| Task directions |
Look below for lines that hold the string "goes" and copy each one.

• • • • • • •

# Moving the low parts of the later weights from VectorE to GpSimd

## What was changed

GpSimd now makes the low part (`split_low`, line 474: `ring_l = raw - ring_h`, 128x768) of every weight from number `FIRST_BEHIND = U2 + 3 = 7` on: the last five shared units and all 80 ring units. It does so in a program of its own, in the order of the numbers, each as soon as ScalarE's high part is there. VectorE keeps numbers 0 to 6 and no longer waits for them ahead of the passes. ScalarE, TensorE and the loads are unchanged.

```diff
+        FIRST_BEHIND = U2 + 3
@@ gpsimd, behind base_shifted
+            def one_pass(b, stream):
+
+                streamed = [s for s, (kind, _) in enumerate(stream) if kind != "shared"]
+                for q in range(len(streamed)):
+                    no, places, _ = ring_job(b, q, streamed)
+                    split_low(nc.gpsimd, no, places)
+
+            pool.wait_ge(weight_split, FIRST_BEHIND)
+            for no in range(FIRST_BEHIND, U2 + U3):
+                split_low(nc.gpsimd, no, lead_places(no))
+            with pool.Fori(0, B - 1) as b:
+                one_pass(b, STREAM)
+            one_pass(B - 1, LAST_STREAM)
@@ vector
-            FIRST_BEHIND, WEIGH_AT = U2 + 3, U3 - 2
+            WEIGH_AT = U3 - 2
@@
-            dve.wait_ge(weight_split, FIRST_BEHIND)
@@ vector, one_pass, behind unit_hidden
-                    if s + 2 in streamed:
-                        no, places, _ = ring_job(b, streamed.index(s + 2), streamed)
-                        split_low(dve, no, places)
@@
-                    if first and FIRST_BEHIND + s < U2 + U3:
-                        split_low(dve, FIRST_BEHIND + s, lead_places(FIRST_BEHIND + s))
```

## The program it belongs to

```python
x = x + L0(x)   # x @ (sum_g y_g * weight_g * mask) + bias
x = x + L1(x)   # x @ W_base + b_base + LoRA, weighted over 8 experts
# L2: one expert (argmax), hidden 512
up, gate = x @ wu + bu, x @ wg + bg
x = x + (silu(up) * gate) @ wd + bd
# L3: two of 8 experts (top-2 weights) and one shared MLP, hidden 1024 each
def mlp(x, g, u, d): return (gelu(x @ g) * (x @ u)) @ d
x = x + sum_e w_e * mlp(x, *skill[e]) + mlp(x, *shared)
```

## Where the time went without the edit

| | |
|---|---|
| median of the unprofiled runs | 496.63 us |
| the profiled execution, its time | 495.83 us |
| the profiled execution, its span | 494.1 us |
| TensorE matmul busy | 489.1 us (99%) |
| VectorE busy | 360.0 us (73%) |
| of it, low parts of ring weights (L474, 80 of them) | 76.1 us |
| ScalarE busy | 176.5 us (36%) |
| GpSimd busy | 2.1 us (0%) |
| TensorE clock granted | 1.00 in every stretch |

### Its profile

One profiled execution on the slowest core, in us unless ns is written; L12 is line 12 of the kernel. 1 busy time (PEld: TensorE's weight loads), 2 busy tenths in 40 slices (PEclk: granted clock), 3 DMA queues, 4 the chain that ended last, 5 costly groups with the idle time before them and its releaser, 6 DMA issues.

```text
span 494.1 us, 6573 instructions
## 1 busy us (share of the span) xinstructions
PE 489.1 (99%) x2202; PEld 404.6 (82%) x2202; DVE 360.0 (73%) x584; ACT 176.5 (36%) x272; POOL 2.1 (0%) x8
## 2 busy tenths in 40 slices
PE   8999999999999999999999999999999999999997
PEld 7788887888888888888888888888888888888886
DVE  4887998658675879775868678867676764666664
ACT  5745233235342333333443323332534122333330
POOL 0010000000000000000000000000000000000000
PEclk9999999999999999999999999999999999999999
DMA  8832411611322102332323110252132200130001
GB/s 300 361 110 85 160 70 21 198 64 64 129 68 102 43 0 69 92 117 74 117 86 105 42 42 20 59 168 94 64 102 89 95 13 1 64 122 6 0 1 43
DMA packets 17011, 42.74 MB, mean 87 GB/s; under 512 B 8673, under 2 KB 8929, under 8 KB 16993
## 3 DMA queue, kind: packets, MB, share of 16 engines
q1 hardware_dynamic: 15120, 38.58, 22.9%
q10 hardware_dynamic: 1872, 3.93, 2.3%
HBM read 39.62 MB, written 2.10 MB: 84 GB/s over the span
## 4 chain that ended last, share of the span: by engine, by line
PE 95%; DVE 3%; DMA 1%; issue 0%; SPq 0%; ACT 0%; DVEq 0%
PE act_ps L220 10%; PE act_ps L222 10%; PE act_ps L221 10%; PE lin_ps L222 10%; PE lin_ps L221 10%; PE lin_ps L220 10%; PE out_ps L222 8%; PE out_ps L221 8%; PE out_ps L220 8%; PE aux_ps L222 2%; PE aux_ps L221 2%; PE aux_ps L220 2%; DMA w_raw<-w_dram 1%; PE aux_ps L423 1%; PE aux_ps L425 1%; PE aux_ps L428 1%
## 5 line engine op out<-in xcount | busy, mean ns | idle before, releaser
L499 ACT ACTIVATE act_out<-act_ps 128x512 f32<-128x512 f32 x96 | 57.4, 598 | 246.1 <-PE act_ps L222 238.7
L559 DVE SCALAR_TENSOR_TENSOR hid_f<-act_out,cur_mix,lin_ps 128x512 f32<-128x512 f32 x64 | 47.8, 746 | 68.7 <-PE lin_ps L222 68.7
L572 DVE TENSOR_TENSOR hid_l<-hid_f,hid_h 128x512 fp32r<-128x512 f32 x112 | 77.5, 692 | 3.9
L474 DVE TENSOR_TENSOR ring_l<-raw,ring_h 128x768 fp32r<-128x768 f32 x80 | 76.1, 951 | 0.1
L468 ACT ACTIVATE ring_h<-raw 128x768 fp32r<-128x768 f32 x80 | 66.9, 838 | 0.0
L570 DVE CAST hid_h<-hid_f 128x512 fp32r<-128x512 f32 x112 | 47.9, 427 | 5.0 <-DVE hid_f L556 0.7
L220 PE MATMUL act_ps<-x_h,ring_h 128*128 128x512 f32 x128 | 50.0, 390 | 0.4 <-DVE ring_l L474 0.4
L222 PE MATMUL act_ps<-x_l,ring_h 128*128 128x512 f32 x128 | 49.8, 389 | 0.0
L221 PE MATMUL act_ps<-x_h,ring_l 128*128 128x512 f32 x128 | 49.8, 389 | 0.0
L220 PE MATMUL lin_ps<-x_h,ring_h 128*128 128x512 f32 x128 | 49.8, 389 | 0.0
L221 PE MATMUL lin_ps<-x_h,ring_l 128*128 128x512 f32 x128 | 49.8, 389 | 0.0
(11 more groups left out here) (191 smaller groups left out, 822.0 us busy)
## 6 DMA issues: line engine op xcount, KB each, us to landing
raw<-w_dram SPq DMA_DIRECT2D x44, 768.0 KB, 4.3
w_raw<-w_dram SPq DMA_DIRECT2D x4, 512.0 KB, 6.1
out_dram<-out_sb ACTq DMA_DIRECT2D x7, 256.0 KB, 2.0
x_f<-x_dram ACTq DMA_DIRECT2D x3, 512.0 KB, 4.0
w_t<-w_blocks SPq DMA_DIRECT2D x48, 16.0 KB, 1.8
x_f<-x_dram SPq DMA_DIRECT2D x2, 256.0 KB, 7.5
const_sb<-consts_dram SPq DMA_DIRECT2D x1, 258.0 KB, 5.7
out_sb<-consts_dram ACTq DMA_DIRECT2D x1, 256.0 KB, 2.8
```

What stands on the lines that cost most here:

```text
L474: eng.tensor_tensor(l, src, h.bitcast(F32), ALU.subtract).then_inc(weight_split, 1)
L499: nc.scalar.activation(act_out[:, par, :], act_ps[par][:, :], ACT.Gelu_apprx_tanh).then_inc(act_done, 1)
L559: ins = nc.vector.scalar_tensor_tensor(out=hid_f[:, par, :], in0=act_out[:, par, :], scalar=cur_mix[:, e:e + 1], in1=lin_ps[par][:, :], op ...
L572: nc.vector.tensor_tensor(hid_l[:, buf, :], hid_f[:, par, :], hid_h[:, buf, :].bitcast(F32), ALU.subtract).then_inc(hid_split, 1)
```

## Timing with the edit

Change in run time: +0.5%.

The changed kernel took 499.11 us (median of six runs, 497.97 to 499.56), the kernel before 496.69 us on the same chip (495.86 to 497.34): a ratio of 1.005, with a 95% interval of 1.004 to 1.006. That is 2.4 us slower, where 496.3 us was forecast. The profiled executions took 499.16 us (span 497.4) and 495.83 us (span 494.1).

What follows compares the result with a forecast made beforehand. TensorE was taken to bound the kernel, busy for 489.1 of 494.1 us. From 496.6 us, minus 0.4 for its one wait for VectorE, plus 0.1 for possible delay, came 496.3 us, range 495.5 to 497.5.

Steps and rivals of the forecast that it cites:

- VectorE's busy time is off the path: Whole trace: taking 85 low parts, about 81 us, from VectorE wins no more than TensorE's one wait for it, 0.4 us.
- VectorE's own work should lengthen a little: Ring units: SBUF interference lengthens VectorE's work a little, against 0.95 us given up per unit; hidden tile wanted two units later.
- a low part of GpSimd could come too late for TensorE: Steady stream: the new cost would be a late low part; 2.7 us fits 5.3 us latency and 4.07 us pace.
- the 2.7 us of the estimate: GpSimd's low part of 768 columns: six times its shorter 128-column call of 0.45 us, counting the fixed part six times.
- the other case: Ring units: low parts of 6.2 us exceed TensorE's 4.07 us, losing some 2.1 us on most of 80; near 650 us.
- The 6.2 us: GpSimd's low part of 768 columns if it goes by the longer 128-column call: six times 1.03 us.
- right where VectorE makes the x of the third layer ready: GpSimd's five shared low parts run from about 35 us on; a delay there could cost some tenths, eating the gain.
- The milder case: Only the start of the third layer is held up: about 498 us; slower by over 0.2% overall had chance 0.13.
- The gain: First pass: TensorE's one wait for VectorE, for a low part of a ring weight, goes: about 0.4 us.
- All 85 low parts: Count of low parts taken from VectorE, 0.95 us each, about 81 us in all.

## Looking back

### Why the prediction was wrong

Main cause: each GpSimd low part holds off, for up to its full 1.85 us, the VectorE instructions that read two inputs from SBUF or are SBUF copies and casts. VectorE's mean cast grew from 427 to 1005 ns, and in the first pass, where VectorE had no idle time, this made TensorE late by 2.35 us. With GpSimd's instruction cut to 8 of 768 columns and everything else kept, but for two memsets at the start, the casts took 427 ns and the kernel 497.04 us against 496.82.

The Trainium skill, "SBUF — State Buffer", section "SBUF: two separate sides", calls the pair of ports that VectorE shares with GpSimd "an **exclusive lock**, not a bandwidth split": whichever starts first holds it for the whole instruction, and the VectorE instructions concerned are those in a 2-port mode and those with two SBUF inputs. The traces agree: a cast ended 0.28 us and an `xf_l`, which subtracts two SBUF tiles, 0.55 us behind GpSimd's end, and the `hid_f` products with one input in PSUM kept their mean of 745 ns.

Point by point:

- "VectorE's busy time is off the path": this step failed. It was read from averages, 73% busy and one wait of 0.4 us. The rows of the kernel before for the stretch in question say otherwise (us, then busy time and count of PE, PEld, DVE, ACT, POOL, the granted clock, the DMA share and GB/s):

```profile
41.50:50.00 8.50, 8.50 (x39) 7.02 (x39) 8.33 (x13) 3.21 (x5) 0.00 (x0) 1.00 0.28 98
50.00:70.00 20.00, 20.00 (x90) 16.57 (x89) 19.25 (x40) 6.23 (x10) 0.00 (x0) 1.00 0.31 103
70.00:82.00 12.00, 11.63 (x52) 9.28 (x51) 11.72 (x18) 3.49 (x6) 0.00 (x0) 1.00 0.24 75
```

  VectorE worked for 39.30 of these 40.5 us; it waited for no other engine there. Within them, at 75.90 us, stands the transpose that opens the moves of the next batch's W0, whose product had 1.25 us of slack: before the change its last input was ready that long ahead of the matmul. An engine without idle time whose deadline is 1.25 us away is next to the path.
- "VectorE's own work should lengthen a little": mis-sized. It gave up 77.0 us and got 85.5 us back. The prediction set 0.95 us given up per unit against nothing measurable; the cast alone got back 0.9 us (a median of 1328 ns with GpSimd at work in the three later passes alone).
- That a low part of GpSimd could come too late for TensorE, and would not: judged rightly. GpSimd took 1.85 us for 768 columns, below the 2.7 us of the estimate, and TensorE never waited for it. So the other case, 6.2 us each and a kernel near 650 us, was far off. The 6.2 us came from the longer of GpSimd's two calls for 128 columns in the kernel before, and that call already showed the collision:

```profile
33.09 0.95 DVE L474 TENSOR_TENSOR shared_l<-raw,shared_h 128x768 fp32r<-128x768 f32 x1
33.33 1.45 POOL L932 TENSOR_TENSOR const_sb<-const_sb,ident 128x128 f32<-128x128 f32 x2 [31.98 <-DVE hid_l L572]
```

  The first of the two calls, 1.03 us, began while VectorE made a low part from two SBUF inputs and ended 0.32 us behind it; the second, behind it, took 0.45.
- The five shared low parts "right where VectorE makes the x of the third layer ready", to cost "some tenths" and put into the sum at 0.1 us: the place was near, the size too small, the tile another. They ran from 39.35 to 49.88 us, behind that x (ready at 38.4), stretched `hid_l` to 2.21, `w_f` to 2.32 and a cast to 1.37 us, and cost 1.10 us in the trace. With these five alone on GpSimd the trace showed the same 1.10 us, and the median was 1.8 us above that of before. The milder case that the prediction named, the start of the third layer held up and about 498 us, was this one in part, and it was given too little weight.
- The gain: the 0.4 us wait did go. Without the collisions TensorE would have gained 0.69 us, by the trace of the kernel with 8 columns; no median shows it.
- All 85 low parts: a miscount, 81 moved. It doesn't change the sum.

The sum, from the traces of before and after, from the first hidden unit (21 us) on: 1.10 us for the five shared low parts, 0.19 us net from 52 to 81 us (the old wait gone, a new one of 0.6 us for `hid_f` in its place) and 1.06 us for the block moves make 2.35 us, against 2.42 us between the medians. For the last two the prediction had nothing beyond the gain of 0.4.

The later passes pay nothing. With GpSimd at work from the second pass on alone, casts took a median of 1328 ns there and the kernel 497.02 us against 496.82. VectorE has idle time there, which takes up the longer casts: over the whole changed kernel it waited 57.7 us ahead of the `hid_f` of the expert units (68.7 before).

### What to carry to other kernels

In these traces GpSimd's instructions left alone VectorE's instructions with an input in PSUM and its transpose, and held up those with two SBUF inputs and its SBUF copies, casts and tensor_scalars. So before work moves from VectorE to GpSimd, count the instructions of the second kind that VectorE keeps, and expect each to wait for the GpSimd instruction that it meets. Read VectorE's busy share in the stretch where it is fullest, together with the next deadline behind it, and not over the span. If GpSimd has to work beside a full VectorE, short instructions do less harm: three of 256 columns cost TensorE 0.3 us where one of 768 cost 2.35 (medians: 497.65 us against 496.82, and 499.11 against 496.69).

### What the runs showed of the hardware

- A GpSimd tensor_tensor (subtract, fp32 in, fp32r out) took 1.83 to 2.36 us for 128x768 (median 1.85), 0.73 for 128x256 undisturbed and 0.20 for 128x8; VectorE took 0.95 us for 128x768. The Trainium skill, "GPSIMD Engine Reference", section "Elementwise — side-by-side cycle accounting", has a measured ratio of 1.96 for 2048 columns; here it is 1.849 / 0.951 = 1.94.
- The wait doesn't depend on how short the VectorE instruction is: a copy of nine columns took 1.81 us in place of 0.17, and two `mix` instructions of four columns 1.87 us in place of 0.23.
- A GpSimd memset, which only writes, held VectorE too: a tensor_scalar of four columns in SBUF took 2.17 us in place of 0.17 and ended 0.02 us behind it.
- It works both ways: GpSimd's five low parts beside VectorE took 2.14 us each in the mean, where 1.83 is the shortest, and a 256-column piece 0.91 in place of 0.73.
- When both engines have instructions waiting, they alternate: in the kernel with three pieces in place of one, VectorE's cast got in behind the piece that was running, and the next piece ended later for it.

• • • • • • •

| Result of this task |
- The 6.2 us: GpSimd's low part of 768 columns if it goes by the longer 128-column call: six times 1.03 us.
- The gain: First pass: TensorE's one wait for VectorE, for a low part of a ring weight, goes: about 0.4 us.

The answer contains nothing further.